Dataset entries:
===============

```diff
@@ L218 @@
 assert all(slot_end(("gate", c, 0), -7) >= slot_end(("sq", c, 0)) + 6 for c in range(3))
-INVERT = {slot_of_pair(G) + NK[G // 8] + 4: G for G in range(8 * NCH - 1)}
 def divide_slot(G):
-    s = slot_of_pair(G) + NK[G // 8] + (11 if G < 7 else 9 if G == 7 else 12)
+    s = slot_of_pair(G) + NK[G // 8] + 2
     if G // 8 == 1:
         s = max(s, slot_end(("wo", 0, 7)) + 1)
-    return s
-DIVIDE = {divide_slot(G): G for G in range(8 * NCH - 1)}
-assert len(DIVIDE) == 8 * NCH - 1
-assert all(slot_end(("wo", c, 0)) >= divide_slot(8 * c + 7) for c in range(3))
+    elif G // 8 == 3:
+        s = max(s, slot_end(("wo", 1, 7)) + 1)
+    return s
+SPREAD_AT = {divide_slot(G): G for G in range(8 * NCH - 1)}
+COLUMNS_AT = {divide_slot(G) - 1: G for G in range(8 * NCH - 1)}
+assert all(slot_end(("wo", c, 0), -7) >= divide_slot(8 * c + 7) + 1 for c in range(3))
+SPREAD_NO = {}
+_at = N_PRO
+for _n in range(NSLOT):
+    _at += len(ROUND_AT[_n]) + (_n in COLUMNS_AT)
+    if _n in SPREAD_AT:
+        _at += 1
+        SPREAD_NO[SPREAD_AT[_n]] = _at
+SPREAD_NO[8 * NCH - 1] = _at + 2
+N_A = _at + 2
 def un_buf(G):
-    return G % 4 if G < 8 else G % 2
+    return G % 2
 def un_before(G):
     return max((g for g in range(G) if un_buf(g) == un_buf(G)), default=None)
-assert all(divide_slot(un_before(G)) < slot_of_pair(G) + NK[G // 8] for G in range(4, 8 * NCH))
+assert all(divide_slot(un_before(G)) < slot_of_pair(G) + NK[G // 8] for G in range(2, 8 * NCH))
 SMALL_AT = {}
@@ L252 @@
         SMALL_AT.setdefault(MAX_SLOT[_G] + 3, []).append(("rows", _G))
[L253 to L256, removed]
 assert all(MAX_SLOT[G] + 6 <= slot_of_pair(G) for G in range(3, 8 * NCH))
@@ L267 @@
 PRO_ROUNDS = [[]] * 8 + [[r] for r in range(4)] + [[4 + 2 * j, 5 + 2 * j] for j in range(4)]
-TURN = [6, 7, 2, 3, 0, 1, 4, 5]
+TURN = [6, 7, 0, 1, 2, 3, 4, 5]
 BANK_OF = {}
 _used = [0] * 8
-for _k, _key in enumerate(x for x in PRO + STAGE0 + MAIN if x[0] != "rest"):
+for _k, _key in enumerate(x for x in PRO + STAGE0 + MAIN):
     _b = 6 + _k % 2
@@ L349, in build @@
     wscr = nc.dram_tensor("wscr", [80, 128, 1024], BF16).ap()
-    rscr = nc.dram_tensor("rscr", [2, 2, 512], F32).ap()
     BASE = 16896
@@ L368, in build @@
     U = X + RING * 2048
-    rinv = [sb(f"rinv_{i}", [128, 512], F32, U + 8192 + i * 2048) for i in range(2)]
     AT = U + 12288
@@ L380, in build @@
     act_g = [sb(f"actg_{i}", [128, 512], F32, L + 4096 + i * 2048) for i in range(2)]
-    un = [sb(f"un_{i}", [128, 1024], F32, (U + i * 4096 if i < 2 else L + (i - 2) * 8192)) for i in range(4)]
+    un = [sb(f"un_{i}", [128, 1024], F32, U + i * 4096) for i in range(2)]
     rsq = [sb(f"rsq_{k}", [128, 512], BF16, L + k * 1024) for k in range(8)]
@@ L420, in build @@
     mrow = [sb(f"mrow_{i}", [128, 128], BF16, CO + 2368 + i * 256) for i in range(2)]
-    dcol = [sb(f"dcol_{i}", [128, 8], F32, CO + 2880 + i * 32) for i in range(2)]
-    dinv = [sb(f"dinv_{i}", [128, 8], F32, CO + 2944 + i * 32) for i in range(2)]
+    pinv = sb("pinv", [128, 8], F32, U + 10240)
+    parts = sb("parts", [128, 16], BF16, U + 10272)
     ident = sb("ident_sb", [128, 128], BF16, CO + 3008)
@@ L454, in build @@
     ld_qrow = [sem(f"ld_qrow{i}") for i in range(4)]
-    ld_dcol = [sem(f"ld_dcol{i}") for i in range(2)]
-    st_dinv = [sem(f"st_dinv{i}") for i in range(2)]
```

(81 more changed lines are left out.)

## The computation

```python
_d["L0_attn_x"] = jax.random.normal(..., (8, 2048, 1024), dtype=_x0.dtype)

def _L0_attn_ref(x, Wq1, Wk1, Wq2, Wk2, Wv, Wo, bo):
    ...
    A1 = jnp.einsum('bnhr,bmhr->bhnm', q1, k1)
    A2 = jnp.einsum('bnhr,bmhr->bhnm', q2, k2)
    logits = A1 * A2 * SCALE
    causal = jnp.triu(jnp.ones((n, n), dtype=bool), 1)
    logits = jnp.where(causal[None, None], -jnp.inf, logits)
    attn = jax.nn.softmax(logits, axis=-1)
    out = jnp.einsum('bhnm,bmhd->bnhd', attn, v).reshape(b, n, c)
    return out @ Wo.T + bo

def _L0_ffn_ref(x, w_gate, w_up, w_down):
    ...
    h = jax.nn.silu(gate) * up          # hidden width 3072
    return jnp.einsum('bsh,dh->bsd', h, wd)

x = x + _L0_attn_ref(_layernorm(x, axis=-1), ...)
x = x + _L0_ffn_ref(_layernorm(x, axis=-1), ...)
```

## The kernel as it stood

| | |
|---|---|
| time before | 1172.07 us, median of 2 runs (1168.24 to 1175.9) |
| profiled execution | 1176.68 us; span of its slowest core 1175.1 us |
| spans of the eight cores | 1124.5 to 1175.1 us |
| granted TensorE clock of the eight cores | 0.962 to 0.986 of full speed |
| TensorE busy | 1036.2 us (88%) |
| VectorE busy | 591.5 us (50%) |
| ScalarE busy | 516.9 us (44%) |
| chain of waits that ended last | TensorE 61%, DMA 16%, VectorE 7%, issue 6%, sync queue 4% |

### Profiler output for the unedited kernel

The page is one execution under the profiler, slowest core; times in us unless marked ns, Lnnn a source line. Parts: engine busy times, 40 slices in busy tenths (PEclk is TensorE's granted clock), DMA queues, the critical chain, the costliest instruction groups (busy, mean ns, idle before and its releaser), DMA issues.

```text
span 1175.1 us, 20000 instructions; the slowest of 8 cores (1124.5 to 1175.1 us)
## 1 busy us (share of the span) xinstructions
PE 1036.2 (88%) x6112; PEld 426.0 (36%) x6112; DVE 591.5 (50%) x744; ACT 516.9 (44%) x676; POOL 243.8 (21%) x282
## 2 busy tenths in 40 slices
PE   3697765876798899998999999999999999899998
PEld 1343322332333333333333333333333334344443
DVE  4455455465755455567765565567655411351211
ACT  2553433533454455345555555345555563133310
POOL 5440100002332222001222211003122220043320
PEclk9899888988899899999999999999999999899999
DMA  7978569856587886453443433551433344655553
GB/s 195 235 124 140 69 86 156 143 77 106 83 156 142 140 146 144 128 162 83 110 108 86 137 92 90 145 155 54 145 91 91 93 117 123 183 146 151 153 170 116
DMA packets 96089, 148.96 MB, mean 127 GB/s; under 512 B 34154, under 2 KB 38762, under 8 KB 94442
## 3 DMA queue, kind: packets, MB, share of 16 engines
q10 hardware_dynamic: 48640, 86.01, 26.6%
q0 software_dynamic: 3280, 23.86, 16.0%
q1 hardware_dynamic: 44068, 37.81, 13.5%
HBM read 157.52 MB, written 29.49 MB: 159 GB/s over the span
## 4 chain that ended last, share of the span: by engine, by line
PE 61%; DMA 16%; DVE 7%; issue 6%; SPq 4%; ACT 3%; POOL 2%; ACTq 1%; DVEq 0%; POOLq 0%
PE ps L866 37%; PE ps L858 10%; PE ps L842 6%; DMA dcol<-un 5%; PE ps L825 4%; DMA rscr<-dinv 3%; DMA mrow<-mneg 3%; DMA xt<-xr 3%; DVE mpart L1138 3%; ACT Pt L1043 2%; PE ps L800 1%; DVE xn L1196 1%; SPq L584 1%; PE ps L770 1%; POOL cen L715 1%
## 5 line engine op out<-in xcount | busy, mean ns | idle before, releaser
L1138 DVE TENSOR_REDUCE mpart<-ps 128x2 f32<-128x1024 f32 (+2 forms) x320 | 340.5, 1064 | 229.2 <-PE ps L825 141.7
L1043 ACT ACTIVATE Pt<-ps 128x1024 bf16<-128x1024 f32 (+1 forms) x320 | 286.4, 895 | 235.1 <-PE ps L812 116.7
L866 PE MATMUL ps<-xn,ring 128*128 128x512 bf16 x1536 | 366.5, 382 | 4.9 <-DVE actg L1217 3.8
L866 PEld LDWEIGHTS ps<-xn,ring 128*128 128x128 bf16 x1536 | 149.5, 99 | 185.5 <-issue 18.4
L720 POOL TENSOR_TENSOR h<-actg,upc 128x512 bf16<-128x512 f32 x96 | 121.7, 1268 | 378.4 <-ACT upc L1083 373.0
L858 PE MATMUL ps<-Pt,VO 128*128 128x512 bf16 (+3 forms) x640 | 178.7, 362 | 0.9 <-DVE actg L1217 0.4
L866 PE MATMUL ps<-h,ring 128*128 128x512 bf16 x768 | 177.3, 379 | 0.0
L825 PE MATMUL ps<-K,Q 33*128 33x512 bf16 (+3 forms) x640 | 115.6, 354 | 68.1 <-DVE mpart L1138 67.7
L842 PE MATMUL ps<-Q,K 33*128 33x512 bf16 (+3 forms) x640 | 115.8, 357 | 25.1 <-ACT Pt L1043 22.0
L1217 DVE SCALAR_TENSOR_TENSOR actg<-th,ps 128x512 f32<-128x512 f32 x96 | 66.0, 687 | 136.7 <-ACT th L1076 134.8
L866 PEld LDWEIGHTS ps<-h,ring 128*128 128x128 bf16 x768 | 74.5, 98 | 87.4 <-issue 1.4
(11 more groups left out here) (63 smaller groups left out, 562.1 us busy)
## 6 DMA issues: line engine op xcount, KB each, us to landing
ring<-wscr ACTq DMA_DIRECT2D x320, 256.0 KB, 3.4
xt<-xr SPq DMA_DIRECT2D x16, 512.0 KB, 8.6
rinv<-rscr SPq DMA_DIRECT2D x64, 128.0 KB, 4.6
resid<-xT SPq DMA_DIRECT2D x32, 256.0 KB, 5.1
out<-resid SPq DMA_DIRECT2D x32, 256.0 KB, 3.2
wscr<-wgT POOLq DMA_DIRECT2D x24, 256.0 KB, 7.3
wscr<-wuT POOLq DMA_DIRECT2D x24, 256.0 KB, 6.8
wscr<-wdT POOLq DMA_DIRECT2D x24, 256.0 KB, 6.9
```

===============

#### [WHAT TO PRODUCE]
Report each line in the data above that holds the word "return" by copying it.

#### [FINISHED EXERCISE]
-    return s
+    return s
-    return G % 4 if G < 8 else G % 2
+    return G % 2
     return max((g for g in range(G) if un_buf(g) == un_buf(G)), default=None)
    return out @ Wo.T + bo
    return jnp.einsum('bsh,dh->bsd', h, wd)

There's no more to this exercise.